Pearson Correlation can only be used to compare two groups on your variable of interest.

*If you have three or more groups, you should use [clustering] or [distance metrics] instead.*

**Covariates**

A covariate is a variable whose effects you want to remove from the relationship you’re investigating. For instance, if you’re examining the relationship between IQ and chess skill, you may be interested in removing the influence of amount of chess training. This way, you can isolate the relationship you’re interested in. Partial correlation is designed to include one or more covariates.

*If you do not have one or more covariates, you should use Pearson Correlation instead.*

## Partial Correlation Example

**Variable 1**: Height

**Variable 2**: Weight

**Covariate:** Age

In this example, we are interested in the relationship between height and weight while accounting for the effect of age. So to begin, we collect height, weight, and age from a group of people.

First, we check that our variables of interest meet the assumptions of Partial Correlation.

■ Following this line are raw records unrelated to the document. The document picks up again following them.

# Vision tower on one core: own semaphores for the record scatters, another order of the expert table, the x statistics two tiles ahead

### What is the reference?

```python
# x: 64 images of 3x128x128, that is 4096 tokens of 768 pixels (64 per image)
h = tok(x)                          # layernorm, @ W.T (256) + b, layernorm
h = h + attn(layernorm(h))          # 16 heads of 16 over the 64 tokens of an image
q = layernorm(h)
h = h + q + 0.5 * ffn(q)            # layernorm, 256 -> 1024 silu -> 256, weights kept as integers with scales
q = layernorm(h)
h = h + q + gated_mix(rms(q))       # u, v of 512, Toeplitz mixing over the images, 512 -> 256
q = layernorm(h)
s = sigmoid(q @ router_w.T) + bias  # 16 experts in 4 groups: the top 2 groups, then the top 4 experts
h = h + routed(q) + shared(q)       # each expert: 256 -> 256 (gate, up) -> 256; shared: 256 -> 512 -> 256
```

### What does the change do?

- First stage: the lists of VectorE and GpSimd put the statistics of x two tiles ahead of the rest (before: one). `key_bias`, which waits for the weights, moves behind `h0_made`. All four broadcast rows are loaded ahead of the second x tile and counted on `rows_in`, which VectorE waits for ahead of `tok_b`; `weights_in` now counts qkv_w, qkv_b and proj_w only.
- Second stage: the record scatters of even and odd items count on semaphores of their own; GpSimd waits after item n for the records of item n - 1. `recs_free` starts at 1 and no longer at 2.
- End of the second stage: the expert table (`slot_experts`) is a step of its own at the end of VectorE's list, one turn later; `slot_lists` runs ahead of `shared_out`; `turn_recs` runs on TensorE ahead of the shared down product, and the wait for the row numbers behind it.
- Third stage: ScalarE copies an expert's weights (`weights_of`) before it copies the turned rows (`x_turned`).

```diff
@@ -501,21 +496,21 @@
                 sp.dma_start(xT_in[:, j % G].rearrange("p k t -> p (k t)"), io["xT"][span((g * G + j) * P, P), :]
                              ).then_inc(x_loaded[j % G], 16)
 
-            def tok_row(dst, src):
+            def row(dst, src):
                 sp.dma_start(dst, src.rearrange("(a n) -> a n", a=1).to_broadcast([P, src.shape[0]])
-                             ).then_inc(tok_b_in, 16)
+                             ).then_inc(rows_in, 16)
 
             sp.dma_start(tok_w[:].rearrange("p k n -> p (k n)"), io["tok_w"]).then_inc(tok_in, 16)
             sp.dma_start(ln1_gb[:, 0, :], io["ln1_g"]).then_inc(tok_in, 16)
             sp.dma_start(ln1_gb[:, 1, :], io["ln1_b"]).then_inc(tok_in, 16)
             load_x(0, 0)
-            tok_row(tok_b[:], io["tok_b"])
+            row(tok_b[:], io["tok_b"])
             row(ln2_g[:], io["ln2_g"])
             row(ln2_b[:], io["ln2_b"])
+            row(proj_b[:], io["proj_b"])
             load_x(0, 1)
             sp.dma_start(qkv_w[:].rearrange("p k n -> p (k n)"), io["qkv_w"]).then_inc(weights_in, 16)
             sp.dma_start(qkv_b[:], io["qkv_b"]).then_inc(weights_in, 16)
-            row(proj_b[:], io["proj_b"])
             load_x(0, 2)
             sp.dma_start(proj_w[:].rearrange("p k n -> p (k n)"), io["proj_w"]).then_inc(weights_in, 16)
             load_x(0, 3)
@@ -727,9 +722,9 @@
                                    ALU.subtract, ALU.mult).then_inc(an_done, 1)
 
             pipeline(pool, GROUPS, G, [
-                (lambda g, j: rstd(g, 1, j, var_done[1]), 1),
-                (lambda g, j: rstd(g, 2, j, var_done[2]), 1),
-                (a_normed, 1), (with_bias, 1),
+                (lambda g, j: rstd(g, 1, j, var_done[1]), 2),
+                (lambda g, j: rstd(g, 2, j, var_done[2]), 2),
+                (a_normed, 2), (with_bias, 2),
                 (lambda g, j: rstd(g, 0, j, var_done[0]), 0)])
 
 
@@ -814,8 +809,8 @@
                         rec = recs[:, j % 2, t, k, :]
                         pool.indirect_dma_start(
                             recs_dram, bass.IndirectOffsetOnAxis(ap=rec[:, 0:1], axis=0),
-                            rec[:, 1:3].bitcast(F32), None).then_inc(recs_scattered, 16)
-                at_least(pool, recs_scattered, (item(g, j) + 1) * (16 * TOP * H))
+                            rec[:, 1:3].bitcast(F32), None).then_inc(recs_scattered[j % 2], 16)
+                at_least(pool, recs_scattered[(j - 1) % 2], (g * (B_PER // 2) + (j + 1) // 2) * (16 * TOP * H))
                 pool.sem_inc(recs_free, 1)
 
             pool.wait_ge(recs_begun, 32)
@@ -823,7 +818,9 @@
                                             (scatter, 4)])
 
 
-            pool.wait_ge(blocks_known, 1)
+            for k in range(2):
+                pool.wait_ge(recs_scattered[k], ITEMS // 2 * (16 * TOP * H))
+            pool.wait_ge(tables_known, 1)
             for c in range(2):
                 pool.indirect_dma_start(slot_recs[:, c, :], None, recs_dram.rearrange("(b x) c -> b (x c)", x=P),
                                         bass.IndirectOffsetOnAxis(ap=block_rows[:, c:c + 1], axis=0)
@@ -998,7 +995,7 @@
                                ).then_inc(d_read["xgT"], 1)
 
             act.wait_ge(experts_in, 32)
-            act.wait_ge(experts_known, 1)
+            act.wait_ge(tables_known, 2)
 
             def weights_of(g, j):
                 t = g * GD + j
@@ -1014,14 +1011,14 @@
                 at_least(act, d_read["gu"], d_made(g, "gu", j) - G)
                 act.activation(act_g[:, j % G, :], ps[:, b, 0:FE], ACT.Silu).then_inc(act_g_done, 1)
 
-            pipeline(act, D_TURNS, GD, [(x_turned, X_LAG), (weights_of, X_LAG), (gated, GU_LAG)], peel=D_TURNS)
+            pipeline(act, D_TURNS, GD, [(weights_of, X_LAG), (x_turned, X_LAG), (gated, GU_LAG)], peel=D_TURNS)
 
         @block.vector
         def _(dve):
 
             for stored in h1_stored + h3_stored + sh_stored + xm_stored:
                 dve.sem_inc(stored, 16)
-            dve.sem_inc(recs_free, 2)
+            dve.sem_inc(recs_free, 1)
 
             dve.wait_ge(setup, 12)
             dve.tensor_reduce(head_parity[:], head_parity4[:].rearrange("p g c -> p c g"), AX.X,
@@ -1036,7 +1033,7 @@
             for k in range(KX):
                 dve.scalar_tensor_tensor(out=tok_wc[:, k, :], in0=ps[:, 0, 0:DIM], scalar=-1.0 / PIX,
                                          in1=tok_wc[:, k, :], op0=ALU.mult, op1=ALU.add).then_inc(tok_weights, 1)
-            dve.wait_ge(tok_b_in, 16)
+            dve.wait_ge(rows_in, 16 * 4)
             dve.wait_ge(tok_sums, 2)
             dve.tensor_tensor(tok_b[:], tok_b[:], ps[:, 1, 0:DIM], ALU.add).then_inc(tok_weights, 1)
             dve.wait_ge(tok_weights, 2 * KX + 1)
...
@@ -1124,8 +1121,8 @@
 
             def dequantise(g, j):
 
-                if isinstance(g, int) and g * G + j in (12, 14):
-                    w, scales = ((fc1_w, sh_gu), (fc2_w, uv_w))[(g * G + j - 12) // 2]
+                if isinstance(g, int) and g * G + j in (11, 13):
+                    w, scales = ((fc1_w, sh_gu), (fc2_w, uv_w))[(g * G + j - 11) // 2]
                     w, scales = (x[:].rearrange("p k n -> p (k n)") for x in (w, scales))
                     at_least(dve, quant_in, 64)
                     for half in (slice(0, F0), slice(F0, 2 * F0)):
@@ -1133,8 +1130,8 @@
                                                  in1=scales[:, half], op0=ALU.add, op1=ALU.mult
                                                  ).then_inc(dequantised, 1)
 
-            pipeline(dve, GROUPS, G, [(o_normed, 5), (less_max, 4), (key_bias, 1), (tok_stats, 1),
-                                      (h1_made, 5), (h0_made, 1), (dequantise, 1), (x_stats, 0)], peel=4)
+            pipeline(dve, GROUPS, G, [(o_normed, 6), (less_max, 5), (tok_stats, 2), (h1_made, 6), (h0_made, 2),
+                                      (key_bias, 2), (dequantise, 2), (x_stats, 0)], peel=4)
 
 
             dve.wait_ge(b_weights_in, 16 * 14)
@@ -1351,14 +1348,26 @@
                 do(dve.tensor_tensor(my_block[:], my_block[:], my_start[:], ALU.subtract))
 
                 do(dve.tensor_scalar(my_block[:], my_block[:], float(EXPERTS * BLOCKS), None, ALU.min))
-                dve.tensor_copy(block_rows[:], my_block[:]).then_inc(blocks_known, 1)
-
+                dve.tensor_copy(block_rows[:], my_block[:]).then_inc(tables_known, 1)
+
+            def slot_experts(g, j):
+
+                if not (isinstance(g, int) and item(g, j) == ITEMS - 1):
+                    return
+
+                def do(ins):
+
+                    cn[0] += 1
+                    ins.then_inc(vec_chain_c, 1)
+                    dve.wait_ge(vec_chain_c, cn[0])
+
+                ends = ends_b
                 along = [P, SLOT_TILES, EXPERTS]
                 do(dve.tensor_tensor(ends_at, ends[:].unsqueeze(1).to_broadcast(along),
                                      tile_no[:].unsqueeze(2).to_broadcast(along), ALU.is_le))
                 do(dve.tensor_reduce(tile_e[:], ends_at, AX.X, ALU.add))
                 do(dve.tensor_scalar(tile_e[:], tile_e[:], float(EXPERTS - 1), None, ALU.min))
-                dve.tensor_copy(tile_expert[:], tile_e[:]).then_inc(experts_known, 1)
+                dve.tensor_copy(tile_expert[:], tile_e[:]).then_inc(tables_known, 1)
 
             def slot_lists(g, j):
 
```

After confirming that height and weight are normally distributed, have no outliers, have a similar spread across their range, and are linearly related (see above for details), we move forward with the analysis.

The analysis will result in a correlation coefficient (called “r”) and a p-value. R values range from -1 to 1. A negative value of r indicates that the variables are inversely related (i.e. when one variable increases, the other decreases). On the other hand, positive values indicate that when one variable increases, so does the other.

The p-value represents the chance of seeing our results if there was no actual relationship between height and weight while controlling for the effects of age. A p-value less than or equal to 0.05 means that our result is statistically significant and we can trust that the difference is not due to chance alone.